Add support for Bernstein interpolation

[lijas]

It could be interesting to add support for bernstein polynomials. In general, they should give the exactly same result as Higher order lagrange interpolations, but they differ from lagrange interpolations in that they are not interplatory at the interior nodes. This breaks some assumptions in the code, for example when adding non-homogenous dirichlet conditions, or in the apply_analytical! functions (and maybe more).

So they could be added as a nice way to check for correctness :)

Fourth order bernstein bases:

[KnutAM]

That is an interesting issue/test case indeed!

I actually hit a similar issue in #798, since the dofs are associated with edges and faces, and not nodes. There I simply defined the reference coordinates as NaN, which makes it work for the homogeneous Dirichlet BC case, but maybe not the best way...

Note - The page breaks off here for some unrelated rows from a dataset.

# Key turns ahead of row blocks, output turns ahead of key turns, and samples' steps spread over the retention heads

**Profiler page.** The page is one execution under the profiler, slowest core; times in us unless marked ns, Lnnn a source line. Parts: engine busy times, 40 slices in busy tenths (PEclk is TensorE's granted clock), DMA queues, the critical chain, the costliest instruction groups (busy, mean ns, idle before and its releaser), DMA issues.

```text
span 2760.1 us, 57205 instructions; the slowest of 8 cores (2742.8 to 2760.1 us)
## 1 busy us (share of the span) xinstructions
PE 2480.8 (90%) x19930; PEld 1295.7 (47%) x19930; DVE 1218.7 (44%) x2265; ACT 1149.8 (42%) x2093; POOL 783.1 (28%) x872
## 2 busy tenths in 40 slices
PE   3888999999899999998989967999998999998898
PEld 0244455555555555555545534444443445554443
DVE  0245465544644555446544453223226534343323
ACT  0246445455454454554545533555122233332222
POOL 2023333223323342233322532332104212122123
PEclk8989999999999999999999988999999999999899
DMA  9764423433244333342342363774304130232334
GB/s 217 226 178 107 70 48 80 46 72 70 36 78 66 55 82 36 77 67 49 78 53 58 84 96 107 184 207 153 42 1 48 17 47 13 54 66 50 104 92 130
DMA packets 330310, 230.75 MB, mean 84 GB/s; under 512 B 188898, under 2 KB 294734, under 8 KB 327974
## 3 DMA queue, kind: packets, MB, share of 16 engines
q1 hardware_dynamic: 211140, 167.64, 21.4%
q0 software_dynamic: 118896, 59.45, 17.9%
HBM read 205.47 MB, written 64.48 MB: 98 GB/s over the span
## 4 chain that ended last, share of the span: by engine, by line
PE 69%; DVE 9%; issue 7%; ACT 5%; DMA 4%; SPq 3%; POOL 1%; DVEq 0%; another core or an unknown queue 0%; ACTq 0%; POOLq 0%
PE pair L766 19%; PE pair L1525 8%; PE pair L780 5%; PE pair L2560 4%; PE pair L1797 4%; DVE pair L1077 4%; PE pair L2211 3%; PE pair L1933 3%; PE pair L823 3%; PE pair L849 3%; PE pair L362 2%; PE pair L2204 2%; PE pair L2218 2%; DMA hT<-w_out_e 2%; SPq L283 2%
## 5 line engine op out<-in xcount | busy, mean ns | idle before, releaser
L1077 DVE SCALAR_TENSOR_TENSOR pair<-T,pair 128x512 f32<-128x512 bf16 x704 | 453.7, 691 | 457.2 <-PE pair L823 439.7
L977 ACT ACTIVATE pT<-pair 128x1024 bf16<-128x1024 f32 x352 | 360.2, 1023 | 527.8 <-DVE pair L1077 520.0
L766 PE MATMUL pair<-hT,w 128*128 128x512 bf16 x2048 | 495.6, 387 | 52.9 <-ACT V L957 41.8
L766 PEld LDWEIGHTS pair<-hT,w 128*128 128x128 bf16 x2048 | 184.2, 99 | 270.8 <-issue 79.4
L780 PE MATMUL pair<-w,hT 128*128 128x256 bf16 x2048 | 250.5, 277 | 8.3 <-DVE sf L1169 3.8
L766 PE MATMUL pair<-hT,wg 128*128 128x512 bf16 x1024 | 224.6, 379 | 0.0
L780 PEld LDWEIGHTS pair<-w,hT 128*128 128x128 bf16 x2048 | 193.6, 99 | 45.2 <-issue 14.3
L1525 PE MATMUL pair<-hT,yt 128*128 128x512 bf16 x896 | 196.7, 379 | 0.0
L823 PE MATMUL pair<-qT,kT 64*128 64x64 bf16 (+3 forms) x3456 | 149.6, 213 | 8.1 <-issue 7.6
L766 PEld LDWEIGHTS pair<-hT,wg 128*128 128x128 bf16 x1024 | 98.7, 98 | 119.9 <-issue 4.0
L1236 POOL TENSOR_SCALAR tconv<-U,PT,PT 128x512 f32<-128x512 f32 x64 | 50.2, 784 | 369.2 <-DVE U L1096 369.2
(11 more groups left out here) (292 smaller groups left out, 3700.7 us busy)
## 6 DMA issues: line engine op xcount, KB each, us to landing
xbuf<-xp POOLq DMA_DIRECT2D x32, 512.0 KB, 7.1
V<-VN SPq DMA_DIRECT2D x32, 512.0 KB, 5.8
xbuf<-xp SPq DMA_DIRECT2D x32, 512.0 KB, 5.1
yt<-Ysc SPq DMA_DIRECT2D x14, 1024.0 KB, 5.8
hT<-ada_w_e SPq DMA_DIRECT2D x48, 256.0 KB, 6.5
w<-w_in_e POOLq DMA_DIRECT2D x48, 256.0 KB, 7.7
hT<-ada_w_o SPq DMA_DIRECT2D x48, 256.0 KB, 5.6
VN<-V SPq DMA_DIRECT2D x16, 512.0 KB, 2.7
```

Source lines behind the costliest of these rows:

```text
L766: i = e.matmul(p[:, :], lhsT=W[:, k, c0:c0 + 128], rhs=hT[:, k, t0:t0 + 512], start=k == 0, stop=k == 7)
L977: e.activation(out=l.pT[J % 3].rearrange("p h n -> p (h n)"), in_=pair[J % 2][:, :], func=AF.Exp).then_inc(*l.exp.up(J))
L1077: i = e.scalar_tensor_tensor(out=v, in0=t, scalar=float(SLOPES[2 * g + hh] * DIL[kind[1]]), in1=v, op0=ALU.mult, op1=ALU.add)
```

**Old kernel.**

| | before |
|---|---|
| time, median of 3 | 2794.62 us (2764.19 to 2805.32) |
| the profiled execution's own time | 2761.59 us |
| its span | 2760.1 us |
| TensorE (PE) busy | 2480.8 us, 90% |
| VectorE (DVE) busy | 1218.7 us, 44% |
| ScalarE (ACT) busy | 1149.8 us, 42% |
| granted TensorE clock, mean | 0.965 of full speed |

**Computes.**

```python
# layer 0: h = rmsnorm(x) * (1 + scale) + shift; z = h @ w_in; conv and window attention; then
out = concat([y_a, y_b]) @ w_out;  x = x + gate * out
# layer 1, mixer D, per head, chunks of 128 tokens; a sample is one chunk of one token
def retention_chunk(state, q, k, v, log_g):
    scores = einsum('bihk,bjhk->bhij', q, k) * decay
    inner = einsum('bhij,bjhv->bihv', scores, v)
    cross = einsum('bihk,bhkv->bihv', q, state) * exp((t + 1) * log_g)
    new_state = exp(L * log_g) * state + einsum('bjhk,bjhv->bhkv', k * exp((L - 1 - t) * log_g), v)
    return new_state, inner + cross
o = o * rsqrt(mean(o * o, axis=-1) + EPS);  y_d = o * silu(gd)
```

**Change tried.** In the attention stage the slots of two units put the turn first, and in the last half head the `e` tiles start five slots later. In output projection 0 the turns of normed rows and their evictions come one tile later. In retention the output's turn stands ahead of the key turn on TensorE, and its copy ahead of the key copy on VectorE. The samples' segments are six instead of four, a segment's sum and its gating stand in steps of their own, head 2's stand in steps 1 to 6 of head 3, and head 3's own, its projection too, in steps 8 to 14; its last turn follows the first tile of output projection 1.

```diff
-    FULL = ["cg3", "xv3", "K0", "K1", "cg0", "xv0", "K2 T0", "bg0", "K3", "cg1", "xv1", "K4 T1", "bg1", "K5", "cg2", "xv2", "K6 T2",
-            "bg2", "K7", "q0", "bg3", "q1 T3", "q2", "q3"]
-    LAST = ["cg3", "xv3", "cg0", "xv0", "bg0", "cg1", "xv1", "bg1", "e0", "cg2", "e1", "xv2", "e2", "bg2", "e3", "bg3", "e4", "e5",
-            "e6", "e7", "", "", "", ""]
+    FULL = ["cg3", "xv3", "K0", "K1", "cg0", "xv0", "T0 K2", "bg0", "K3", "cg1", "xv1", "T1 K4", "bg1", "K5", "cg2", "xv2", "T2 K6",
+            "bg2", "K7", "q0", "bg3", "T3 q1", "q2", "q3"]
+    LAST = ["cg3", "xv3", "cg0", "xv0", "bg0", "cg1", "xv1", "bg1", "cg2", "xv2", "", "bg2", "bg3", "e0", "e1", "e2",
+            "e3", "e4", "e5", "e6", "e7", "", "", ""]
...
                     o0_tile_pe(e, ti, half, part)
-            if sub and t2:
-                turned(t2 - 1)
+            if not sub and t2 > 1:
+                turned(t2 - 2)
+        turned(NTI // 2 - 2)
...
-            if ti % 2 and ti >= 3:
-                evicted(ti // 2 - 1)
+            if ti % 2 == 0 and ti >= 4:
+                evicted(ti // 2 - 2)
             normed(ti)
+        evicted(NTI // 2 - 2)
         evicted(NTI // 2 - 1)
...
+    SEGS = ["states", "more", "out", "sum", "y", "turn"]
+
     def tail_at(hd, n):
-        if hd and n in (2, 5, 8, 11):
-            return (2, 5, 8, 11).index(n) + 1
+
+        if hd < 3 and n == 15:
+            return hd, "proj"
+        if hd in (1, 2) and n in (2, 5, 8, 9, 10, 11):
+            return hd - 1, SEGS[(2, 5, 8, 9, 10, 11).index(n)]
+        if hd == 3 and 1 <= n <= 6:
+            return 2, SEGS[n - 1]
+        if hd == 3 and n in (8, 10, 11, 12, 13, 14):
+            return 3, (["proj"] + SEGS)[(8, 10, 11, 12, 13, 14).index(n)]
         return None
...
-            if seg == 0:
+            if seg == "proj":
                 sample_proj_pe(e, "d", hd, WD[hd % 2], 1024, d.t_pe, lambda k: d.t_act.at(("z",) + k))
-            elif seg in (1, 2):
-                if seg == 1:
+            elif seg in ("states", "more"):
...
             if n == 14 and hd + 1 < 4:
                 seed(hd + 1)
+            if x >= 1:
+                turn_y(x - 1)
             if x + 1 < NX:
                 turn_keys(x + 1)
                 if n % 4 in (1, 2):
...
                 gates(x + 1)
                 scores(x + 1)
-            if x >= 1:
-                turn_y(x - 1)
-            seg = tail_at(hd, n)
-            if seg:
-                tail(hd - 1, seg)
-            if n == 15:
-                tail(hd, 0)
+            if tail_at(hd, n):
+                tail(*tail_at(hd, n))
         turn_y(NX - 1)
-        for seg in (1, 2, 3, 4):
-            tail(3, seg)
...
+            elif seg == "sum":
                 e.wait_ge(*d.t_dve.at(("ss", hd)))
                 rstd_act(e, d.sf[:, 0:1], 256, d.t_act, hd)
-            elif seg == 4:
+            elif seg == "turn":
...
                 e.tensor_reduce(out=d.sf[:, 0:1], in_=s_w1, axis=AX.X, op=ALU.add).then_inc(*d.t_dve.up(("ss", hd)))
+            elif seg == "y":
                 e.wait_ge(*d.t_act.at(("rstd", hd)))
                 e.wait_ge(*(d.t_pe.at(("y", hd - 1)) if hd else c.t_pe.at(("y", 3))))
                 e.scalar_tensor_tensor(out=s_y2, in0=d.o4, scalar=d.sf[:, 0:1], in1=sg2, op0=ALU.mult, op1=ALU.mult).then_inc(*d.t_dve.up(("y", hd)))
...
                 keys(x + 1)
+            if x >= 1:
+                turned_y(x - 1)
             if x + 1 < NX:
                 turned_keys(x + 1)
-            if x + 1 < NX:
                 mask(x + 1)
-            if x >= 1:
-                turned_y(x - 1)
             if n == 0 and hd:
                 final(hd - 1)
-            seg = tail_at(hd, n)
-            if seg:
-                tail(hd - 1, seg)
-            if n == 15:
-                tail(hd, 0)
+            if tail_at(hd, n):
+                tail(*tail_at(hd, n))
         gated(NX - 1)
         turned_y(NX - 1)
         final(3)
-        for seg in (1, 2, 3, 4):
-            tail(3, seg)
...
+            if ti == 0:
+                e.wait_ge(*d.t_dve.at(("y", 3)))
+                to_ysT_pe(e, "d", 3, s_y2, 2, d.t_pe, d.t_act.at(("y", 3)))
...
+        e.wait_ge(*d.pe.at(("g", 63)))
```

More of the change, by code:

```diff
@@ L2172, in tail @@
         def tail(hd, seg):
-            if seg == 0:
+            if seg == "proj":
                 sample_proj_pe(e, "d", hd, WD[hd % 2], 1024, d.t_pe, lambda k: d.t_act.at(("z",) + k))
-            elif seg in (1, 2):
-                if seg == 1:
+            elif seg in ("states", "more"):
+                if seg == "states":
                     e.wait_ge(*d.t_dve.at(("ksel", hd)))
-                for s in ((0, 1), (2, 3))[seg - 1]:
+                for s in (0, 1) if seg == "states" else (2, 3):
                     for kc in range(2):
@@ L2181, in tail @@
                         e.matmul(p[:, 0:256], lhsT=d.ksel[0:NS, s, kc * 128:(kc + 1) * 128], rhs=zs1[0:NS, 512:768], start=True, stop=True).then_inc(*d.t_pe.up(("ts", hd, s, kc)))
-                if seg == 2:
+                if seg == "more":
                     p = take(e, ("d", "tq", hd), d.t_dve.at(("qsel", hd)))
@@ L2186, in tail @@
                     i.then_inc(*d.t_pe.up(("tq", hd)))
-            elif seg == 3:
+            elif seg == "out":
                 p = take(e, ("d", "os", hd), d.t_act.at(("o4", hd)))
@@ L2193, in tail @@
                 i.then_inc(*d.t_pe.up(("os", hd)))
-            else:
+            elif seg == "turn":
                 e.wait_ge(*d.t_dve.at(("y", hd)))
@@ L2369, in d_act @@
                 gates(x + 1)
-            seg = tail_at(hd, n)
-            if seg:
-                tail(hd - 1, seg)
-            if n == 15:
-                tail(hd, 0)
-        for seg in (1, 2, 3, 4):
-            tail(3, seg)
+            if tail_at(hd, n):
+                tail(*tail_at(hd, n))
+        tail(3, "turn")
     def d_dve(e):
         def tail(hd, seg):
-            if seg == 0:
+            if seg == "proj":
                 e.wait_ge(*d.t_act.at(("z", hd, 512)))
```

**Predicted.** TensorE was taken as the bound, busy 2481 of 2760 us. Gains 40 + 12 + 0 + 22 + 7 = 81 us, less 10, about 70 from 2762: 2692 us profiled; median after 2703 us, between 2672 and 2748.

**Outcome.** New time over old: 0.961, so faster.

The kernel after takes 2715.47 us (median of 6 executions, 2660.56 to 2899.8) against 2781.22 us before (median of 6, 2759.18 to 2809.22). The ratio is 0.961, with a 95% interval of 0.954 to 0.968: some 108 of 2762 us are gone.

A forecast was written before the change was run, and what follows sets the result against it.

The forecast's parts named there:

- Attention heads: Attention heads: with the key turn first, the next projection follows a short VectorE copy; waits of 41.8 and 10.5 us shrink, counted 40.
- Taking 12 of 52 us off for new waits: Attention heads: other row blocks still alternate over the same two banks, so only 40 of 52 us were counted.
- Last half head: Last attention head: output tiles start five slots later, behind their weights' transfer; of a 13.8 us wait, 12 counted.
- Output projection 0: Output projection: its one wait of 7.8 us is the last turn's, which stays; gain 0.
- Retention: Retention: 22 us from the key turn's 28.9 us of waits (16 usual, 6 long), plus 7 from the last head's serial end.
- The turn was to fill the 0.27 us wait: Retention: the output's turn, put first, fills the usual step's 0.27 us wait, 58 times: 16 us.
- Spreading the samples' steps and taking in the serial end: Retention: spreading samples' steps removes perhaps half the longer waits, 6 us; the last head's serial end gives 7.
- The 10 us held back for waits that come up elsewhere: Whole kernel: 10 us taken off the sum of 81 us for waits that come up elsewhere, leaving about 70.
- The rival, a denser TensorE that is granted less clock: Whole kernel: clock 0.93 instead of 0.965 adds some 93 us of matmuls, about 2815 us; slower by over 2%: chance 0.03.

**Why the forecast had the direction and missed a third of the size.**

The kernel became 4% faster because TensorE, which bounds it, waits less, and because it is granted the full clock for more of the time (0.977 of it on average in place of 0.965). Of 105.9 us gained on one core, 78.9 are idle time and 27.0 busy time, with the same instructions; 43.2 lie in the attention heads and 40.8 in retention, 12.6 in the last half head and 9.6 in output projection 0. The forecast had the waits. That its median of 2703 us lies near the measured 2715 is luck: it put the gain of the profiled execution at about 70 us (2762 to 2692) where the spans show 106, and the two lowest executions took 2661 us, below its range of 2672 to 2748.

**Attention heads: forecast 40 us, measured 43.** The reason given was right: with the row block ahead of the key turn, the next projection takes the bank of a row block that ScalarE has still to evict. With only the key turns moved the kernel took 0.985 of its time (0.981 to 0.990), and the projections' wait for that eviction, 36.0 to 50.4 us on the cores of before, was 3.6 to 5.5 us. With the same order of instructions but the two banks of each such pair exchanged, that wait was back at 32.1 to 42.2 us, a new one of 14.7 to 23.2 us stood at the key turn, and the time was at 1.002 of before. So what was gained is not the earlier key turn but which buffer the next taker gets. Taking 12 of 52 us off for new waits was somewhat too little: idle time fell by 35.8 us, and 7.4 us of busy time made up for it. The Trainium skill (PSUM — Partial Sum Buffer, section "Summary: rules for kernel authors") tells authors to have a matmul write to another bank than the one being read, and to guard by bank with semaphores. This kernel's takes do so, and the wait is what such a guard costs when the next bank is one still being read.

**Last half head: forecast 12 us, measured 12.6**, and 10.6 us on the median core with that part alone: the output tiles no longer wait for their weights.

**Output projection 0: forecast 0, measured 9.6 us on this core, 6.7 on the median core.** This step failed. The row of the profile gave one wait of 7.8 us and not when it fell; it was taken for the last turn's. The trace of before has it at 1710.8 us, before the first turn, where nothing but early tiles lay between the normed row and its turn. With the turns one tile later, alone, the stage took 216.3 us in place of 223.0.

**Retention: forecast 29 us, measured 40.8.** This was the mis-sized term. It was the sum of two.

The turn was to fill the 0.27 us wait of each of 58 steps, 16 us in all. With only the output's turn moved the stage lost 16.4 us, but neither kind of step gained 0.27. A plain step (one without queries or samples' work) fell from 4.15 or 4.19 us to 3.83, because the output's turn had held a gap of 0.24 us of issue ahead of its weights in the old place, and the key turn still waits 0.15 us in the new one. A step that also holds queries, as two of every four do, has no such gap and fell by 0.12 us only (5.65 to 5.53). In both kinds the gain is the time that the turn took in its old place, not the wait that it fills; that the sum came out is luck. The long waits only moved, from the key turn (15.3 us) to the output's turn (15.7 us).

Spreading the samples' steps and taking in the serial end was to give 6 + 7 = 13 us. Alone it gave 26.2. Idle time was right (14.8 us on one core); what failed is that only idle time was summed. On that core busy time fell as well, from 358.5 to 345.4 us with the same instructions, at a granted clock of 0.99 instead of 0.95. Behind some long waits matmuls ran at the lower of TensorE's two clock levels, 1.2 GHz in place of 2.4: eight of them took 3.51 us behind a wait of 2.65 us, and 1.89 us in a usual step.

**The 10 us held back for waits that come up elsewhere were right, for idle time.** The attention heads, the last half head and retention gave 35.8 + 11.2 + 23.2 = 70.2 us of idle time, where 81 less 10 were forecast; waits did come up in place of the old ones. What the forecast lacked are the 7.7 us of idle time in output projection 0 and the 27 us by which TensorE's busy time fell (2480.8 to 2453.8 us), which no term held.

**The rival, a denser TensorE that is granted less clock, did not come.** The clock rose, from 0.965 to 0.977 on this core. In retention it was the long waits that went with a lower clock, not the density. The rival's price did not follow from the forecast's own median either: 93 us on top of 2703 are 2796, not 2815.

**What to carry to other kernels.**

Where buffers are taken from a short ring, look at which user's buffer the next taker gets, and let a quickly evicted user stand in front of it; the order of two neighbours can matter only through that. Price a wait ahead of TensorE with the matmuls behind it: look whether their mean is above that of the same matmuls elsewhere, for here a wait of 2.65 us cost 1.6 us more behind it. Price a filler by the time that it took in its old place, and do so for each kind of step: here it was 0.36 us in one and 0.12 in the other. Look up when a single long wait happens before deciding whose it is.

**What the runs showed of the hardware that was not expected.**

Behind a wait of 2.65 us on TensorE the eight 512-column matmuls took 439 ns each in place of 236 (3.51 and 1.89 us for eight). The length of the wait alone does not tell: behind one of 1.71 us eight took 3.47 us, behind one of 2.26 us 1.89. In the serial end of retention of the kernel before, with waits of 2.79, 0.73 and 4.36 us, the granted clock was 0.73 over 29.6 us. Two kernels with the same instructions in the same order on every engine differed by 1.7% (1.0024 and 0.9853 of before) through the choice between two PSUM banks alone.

For apply_analytical! we already note in the docstring that it only works for "nodal finite elements", an option here could be to add a trait to interpolations stating if they are nodal or not.

But how do Bernstein bases break BC values/ Dirichlet boundary conditions? Don't they only require that it is interpolatory on the boundary of the cells, which this basis looks to be?

[lijas]

The reason Bernstein does not work for non-constant dbc (for example f(x) -> x*2 or something) is because we assume that we can directly set the dof values a_i(as in u(x) = \sum N_i(x) a_i) in update!. But I dont think this is correct for the inner dofs because they are not interpolatory. (It will work for constant dbc though (like f(x) -> 2 or 0), because ssum(N_I) = 1`)

[termi-official]

The DG stuff has literally the same issue, which we currently bypass with some "hacks".

[lijas]

What hacks are that? I think it was pretty clever to introduce dirichlet_face_indices.

[termi-official]

I also kinda like the idea, but then it does not work for most of the DG elements, because usually the dofs are not on the faces.

[fredrikekre]

But would you enforce Dirichlet BC via hard constraints for those interpolations or penalize the jump instead?

[termi-official]

The penalty approach can be implemented by users anyway, so this is not a big issue from my perspective. :) I would like to have some kind of hard enforcement, but I am not sure how exactly this could be achieved. I just wanted to note that this might boil down to the same issue.